Chang: A24’s acquisition of “Talk to Me” speaks not only to their knowledge of their audience, but also perhaps to the ongoing viability of horror as a theatrical proposition (something we’ll see tested this weekend when Neon releases “Infinity Pool”). There were other deals too, including Searchlight Pictures’ $8-million pickup of Molly Gordon and Nick Lieberman’s scrappy let’s-put-on-a-show mockumentary, “Theater Camp.” The movie is pretty hit-and-miss, though its ensemble acting prize from the U.S. dramatic competition jury was hard to begrudge.
Still, it was the streamers that shelled out the most in Park City this year. Apple, which scored a coup with its acquisition of future best picture Oscar winner “CODA” back in 2021, paid around $20 million for another music-themed crowd-pleaser called “Flora and Son.” Directed by John Carney (“Once,” “Sing Street”) and graced by a terrifically funny lead turn by Eve Hewson, it’ll slip easily enough onto home screens, though I was glad to have seen it with a crowd. Elsewhere, Netflix dropped $20 million on “Fair Play,” Chloe Domont’s wickedly barbed thriller set in the corridors of Wall Street power.
Olsen: All of this is maybe a very roundabout way of saying it was great to be back. The unexpected connections and interactions of an in-person festival simply can’t be duplicated in a virtual world. (There isn’t really enough room here to fully tell the tale of an Uber driver whose car got iced in after dropping someone off next door and ended up spending the better part of an evening in the condo of Team LAT waiting for a tow truck.) Why did so many movies feature fake-out disaster moments that turned out to be fantasy reveries? Perhaps we’ve all been living in our own heads for so long, the distinction between what’s real and what’s not has become deceptively mutable.
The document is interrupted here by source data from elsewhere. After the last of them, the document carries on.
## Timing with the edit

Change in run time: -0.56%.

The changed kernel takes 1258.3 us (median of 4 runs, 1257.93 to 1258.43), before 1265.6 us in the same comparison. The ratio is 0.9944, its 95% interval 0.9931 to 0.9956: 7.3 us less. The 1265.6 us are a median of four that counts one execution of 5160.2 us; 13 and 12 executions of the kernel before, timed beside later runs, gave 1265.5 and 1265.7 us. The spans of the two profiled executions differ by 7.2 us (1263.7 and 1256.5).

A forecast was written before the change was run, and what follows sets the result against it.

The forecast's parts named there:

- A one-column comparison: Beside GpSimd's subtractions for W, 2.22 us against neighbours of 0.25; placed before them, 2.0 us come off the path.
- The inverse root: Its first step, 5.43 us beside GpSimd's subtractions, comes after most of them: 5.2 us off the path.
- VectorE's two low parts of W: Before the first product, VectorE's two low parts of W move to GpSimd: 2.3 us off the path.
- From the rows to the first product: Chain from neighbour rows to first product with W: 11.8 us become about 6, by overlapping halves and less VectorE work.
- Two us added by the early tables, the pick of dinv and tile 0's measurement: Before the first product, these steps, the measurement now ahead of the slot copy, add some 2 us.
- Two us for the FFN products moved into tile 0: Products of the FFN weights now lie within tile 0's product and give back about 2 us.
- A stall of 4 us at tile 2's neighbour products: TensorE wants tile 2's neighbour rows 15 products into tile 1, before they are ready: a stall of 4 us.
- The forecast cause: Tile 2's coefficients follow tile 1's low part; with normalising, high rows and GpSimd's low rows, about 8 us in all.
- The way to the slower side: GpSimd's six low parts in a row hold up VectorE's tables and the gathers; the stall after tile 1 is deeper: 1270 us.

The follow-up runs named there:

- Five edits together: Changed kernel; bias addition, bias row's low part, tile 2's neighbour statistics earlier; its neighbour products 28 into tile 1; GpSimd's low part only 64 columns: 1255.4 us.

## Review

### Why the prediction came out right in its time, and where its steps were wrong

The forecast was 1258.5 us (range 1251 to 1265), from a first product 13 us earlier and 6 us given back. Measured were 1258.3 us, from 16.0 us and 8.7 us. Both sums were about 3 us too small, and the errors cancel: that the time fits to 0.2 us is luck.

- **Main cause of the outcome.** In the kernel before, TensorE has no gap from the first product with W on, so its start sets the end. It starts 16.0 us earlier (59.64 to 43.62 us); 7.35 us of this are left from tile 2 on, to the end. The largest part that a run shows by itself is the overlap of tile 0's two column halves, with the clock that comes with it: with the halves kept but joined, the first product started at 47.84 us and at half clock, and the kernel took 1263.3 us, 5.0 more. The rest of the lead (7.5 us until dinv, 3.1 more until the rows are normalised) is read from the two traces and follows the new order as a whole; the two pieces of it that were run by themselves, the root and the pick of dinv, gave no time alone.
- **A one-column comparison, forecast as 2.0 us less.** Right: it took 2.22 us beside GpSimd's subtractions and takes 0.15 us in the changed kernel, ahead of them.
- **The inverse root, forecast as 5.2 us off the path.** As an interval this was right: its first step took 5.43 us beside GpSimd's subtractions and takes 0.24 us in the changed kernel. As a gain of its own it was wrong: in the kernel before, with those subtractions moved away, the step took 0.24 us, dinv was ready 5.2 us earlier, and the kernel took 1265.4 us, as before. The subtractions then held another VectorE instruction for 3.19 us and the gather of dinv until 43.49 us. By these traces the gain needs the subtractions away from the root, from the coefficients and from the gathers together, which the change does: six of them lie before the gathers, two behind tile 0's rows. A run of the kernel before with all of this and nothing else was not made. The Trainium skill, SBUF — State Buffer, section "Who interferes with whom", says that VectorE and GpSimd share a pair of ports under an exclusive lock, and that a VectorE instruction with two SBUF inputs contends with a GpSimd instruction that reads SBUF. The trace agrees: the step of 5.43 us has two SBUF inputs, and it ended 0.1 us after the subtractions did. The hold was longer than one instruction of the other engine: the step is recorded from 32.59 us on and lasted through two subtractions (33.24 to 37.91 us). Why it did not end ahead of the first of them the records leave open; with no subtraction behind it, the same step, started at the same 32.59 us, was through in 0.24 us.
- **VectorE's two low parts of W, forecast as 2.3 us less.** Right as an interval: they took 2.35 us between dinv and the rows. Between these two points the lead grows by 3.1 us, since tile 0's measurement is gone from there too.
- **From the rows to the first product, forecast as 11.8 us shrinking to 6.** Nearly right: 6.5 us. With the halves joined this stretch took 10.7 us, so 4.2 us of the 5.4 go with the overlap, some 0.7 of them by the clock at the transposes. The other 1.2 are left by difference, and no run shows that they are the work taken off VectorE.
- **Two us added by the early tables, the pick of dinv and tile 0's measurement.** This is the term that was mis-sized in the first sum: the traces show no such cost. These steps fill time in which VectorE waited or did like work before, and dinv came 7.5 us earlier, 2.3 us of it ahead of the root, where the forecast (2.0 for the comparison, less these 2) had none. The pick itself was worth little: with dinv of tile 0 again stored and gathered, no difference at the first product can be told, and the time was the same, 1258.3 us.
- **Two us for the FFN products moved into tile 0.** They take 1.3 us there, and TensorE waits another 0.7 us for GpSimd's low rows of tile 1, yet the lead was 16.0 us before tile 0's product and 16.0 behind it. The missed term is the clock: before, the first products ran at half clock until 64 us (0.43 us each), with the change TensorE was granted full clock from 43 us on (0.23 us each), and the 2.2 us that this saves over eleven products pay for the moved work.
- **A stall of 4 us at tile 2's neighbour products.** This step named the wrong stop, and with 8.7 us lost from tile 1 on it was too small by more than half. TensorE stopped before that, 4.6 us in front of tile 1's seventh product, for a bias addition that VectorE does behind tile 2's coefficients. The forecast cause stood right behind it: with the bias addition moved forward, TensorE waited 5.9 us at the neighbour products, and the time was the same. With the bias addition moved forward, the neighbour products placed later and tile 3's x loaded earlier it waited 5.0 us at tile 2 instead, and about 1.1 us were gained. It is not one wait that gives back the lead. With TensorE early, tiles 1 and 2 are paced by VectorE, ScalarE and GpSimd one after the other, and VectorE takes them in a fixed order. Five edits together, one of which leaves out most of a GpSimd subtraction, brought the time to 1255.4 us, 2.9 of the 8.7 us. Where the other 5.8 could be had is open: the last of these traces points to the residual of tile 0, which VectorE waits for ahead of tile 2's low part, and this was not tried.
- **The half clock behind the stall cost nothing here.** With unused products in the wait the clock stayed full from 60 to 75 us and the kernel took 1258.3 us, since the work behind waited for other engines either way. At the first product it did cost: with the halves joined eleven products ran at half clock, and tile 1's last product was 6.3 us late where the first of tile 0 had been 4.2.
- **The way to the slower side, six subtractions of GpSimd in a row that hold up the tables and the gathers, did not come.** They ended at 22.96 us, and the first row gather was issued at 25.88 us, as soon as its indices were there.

Chang: My head is certainly spinning. But as we bid farewell to Sundance, Mark, and parse what this year’s bounty means for the precarious future of independent film, it feels essential that we acknowledge the memory of someone who loved and championed cinema of every kind — as a film festival programmer and director, as a curator, as a consultant, and as a writer and critic. I’m speaking of Noah Cowan, who died Jan. 25 at the age of 55, casting a pall over Park City and the entire film community to which he devoted so much. As I write this, I’m reminded of an awards jury he and I served on together more than a decade ago, and the wit, passion and critical acuity he brought to the discussion. I’m also reminded of the work he did to bring diverse national cinemas, especially Japanese and Indian cinema, to greater attention from North American audiences.
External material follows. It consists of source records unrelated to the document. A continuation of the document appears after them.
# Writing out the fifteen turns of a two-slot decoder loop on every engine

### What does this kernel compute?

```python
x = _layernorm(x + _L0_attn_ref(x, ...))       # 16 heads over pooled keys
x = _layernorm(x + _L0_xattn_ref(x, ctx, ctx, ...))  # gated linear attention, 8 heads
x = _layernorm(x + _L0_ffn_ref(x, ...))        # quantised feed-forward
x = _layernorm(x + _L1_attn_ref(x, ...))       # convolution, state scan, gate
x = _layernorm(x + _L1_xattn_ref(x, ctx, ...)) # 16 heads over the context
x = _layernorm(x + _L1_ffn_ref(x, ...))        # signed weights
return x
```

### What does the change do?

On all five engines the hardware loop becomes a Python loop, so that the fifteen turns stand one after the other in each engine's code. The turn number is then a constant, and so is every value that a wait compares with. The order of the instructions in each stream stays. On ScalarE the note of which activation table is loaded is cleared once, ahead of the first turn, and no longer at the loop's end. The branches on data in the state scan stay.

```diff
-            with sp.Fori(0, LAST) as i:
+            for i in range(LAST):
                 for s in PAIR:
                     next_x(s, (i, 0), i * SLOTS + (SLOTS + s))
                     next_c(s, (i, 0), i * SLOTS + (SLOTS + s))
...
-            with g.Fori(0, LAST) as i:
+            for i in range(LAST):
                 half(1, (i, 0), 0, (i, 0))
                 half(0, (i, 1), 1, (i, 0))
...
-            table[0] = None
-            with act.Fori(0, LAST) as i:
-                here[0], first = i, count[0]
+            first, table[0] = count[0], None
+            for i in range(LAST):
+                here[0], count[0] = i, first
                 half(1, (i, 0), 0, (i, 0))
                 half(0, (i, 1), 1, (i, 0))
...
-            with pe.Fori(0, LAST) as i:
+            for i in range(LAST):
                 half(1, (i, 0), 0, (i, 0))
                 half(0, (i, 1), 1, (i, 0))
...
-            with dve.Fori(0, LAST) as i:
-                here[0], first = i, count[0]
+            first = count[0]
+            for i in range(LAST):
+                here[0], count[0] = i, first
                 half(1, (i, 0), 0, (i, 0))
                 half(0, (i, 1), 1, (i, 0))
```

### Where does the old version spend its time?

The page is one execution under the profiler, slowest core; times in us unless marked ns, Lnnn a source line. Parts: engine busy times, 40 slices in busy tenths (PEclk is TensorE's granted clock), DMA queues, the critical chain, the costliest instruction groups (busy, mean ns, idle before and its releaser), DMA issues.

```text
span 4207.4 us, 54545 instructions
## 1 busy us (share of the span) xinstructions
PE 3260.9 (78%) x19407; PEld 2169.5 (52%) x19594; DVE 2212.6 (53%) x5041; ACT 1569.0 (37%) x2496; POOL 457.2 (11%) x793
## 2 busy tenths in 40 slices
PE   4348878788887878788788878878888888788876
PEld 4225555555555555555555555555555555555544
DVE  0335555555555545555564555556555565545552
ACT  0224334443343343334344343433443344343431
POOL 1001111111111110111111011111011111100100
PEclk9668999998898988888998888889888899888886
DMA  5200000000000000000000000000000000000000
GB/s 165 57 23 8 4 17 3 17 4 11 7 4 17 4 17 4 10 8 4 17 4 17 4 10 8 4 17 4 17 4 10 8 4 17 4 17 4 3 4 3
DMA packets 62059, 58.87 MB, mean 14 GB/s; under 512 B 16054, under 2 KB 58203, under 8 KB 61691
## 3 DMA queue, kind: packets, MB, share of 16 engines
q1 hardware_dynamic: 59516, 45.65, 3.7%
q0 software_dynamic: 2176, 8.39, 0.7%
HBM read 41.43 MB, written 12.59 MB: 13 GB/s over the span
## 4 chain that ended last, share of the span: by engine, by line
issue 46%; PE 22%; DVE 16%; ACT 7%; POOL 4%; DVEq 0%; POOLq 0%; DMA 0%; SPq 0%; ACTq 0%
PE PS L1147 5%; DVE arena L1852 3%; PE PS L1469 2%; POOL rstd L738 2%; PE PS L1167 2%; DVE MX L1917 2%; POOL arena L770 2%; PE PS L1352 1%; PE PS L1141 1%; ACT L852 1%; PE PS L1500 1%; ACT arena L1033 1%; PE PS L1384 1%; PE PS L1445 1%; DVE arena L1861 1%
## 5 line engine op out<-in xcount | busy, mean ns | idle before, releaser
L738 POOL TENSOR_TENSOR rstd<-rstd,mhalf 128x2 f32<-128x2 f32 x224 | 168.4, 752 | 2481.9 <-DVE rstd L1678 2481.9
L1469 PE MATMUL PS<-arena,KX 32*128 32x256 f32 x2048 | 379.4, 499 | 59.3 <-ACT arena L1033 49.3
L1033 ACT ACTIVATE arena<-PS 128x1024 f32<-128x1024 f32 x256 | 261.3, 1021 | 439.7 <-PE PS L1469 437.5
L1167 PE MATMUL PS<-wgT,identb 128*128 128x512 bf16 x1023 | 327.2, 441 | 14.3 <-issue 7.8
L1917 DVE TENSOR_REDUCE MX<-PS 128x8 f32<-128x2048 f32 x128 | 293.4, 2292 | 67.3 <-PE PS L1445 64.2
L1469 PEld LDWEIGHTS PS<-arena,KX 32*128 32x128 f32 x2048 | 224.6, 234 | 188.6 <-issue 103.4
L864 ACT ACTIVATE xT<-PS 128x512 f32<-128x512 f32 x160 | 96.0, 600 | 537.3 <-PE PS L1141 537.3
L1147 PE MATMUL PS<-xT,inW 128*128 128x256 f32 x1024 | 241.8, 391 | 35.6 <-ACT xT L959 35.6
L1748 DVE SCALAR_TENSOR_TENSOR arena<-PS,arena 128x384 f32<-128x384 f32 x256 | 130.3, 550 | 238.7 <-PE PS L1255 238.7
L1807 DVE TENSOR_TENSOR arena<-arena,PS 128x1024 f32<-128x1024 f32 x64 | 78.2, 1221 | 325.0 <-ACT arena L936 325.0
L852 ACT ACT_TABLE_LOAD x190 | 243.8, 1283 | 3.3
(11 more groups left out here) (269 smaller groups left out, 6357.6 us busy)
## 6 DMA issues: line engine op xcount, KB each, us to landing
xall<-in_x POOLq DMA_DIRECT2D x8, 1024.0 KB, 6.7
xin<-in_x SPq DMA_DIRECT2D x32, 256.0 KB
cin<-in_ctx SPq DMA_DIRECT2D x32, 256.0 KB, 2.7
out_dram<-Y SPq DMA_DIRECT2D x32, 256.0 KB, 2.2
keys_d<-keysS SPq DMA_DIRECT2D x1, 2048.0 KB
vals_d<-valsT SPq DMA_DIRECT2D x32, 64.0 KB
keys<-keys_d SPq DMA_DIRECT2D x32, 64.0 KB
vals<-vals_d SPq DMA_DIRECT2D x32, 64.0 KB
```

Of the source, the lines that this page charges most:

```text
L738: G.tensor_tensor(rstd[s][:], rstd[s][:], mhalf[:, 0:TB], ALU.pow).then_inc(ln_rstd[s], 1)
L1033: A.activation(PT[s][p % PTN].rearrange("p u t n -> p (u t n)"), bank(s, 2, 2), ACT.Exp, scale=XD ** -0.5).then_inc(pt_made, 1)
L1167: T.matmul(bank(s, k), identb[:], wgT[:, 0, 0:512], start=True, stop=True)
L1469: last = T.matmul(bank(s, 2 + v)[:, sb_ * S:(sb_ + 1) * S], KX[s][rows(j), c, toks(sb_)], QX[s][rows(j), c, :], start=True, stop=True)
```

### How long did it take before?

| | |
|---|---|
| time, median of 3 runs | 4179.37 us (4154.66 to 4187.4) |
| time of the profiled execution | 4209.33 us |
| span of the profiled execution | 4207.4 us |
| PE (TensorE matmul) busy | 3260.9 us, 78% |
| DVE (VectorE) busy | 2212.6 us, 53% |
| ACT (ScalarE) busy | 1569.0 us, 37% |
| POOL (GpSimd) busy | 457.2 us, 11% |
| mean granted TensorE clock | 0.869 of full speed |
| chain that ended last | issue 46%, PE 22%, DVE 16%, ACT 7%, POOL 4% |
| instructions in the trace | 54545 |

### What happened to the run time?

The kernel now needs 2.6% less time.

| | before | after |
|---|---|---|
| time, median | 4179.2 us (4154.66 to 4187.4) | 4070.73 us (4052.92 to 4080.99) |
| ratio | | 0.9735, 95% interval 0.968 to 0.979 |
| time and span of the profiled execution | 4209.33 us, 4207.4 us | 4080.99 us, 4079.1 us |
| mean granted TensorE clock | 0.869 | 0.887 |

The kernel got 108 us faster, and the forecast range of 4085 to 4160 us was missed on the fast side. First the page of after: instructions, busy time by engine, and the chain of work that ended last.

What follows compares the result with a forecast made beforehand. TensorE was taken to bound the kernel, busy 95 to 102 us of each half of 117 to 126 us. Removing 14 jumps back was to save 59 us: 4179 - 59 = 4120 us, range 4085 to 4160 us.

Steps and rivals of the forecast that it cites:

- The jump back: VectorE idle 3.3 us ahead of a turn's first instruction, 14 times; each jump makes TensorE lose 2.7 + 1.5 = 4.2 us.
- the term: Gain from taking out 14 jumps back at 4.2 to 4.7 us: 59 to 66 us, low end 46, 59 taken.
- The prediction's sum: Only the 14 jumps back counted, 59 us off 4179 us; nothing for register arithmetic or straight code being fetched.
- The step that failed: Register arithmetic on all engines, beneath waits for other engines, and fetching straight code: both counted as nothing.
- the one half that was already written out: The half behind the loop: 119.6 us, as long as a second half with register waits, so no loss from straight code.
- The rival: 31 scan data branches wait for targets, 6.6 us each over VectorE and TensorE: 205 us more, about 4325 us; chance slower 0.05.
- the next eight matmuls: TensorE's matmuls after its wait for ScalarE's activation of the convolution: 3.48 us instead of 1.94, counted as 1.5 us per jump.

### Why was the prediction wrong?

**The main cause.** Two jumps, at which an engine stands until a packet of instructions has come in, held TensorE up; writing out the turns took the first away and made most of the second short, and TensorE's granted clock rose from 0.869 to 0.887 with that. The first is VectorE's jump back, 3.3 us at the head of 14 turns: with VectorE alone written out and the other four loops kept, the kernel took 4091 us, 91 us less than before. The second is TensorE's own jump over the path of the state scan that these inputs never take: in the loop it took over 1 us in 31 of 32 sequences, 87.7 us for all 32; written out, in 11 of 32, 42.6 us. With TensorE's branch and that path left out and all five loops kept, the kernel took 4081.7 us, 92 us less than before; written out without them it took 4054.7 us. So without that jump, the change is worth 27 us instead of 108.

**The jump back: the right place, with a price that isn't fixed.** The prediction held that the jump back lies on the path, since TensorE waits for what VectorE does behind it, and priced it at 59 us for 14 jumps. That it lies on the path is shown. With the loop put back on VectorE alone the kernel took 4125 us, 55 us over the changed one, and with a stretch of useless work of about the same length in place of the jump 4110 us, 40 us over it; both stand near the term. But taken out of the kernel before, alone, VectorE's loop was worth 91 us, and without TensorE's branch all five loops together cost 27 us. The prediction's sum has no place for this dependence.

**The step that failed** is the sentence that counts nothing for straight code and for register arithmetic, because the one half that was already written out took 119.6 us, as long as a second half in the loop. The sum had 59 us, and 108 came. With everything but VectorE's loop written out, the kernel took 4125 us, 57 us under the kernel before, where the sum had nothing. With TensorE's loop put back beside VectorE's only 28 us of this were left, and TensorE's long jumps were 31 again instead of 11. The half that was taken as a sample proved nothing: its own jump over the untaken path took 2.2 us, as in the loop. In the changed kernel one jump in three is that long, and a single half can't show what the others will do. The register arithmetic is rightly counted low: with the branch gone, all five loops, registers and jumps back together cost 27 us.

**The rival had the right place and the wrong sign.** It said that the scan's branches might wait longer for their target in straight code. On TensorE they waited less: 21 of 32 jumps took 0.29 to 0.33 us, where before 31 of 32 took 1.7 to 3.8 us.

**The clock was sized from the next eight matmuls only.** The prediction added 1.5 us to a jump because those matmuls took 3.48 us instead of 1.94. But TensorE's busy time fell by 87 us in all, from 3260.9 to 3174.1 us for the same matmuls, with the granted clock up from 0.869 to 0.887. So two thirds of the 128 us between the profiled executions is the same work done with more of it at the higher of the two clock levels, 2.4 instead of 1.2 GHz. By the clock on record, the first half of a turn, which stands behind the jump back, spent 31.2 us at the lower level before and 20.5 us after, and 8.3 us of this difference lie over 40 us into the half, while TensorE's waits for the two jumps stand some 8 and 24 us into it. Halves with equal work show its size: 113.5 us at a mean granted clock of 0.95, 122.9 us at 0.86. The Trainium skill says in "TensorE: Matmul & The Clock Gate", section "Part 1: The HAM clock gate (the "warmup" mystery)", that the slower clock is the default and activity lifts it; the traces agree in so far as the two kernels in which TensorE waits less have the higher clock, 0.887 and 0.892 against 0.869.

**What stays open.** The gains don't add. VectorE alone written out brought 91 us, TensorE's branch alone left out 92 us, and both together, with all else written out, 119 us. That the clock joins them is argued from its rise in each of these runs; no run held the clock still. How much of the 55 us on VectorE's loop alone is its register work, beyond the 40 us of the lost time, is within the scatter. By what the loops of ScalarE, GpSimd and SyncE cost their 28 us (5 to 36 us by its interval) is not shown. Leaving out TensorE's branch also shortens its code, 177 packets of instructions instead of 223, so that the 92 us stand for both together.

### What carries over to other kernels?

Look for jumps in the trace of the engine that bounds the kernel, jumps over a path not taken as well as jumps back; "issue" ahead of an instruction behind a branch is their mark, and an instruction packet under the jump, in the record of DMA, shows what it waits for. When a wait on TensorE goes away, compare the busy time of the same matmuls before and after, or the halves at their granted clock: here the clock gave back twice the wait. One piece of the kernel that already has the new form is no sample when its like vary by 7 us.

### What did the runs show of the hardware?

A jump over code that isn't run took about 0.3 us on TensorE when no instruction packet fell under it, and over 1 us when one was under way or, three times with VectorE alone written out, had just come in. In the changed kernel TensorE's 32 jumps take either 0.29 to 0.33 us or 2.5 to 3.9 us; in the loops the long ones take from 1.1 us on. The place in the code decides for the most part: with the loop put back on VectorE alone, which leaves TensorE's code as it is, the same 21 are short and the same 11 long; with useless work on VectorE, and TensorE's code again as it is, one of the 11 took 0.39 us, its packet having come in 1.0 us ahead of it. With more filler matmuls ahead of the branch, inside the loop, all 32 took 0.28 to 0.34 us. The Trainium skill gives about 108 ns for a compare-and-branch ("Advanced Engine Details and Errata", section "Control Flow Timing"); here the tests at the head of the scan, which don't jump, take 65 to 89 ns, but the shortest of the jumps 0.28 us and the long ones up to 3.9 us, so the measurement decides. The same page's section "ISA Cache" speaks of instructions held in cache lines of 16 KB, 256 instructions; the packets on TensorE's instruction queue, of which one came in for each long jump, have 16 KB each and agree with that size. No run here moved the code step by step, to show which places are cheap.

Those who knew him best — especially those who worked alongside him at the Toronto International Film Festival and the San Francisco Film Society, or at his nonprofit Global Film Initiative or the art-house distributor he founded, Cowboy Pictures — have their own memories and thoughts on what Noah meant to them, and to the movies. No one can replace him, or wear all the hats he wore, or do what he did so inimitably and tirelessly. But we can all try to follow his example regardless, by loving this difficult, exhilarating medium without compromise or apology, and by remembering that there is always something new and potentially great on the horizon.